## Abstract

Discrete optimization algorithms exist for analysis of network optimization of flow problems. Computer programs written from these algorithms can be used for local area network analysis of point-to-point computer networks, transportation networks, resource allocation, distribution, and production scheduling. One aspect of a network that can be optimized using discrete optimization algorithms is the length of the path that data will take when traveling through the network. One node in the network signifies the source node and a second node is the sink or destination. The object is to find the shortest path between the two nodes.

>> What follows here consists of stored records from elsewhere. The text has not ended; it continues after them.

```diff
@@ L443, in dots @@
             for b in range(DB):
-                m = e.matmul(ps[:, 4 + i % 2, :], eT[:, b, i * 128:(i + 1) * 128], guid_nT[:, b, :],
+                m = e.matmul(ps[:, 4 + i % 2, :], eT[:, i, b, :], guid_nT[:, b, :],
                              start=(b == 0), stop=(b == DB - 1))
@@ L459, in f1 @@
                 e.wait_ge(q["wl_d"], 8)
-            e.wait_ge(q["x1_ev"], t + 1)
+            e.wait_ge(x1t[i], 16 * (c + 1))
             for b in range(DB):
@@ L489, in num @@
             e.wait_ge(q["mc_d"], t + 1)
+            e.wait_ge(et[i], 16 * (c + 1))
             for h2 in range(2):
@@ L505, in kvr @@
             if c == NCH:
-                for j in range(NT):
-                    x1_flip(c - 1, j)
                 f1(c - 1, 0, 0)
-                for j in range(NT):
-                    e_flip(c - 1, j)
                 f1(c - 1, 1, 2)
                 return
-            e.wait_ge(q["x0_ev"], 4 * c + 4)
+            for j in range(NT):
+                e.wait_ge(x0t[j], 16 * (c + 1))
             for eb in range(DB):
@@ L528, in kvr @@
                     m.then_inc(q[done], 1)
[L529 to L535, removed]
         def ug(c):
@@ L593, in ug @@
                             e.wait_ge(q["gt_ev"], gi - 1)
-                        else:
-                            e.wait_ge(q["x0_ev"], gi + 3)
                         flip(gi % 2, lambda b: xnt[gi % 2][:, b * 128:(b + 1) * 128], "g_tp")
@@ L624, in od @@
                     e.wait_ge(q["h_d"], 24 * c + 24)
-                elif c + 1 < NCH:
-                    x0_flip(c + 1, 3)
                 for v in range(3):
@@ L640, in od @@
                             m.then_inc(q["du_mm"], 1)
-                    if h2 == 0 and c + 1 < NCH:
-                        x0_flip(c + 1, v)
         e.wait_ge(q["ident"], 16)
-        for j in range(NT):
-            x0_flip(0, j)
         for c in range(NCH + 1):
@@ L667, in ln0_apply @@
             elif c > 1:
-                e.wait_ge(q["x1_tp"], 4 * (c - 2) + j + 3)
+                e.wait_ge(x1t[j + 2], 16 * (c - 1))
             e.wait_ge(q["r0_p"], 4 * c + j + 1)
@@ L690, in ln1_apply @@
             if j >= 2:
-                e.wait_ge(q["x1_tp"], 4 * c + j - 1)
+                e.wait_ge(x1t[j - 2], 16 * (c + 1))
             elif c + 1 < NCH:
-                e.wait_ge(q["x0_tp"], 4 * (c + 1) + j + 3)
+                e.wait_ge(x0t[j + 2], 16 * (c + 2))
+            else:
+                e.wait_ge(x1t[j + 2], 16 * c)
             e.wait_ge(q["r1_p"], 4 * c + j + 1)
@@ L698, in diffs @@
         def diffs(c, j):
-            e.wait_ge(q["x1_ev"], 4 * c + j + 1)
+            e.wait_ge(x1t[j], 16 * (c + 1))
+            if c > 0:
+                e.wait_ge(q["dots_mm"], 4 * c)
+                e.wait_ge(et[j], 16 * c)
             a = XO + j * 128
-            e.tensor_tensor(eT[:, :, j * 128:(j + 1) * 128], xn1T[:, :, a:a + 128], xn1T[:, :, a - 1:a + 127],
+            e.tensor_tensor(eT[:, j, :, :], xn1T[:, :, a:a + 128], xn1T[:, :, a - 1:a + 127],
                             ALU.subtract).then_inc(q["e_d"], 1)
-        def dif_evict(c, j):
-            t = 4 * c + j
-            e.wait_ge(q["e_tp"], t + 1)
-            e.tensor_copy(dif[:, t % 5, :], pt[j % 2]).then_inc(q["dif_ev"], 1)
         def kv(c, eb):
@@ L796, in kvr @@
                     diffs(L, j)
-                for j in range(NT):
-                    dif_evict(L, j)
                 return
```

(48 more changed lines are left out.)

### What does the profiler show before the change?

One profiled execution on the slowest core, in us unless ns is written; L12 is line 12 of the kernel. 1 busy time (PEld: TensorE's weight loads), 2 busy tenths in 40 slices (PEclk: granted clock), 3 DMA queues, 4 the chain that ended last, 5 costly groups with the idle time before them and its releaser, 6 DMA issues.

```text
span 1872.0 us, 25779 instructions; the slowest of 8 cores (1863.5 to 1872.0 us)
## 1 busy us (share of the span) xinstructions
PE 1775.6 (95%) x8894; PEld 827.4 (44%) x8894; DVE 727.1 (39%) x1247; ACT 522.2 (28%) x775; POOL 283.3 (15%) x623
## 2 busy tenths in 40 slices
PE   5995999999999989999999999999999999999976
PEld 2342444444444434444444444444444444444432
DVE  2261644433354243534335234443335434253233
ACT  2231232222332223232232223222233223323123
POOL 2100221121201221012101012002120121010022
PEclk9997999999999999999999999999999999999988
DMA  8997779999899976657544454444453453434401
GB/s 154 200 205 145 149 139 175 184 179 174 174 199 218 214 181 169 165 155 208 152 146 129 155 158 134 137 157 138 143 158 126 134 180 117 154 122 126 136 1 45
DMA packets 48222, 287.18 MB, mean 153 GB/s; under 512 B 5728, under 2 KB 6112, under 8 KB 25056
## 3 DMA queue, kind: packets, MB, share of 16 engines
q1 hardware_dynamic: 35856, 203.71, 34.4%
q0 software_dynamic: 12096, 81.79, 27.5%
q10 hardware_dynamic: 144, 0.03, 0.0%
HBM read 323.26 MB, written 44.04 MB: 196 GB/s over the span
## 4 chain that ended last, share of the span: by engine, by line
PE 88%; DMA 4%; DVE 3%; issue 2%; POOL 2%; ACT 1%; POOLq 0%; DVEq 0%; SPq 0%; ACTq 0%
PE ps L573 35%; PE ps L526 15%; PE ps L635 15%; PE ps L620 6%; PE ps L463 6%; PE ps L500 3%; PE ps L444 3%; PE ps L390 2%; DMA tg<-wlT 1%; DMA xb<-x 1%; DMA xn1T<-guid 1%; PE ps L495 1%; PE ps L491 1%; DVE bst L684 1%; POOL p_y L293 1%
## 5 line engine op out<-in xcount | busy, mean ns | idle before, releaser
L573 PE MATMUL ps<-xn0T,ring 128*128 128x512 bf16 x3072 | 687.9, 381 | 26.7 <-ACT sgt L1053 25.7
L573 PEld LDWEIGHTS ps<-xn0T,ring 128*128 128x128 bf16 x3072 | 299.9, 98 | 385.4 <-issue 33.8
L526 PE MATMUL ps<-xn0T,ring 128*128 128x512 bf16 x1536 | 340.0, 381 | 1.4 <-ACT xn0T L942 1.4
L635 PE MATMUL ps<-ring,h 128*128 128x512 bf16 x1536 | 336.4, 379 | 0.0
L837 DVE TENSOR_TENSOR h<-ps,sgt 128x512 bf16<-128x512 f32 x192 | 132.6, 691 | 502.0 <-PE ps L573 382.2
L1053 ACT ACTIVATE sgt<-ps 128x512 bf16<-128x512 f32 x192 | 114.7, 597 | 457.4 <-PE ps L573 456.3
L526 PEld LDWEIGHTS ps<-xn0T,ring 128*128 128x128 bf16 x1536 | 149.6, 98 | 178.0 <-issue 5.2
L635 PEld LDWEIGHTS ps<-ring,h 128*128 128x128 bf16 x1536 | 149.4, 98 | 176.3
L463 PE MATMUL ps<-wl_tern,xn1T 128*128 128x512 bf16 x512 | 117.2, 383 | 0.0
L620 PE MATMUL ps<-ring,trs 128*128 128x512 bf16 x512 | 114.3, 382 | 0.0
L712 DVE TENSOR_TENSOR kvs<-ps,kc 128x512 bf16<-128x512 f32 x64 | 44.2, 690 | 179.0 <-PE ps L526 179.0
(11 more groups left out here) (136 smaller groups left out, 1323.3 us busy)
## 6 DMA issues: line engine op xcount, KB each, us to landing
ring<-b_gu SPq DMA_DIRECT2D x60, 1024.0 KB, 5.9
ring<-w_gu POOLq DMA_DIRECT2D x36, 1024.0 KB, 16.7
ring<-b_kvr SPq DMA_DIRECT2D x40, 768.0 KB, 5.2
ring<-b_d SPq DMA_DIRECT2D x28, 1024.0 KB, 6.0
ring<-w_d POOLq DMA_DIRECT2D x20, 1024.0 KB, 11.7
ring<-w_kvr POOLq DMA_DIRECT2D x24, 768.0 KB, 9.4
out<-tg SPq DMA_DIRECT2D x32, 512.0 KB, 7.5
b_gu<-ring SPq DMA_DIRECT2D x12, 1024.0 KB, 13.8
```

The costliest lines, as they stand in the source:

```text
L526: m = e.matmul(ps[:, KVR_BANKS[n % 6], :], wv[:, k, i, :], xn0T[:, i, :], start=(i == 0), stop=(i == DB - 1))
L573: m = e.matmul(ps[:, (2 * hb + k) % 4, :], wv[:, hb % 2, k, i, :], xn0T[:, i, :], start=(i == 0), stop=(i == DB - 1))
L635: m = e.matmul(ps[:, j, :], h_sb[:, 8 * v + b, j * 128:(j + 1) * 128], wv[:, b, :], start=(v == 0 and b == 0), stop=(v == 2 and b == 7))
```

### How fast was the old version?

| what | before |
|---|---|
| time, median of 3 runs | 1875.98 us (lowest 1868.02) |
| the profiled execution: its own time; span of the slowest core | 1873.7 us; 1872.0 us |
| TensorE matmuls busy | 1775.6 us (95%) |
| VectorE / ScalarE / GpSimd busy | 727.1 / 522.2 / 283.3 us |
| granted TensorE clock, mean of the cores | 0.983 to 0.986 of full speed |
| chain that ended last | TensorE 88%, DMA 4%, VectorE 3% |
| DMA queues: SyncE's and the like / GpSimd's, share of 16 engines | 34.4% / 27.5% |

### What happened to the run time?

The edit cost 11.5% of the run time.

The definition of shortest path depends on the quantity analyzed in the network. "Shortest path" can represent the fastest path, most cost-efficient path, most fuel-efficient path, etc. Also, different levels of computation may be required. It may be necessary to find the shortest path between two nodes in a network, the shortest path between a source node and all other nodes in a network, or the shortest path between all pairs of nodes in a network. The complexity, performance, and results of different optimization methods can be compared using a series of network models. A comparison of the algorithms researched and results of the computer analysis will be shown.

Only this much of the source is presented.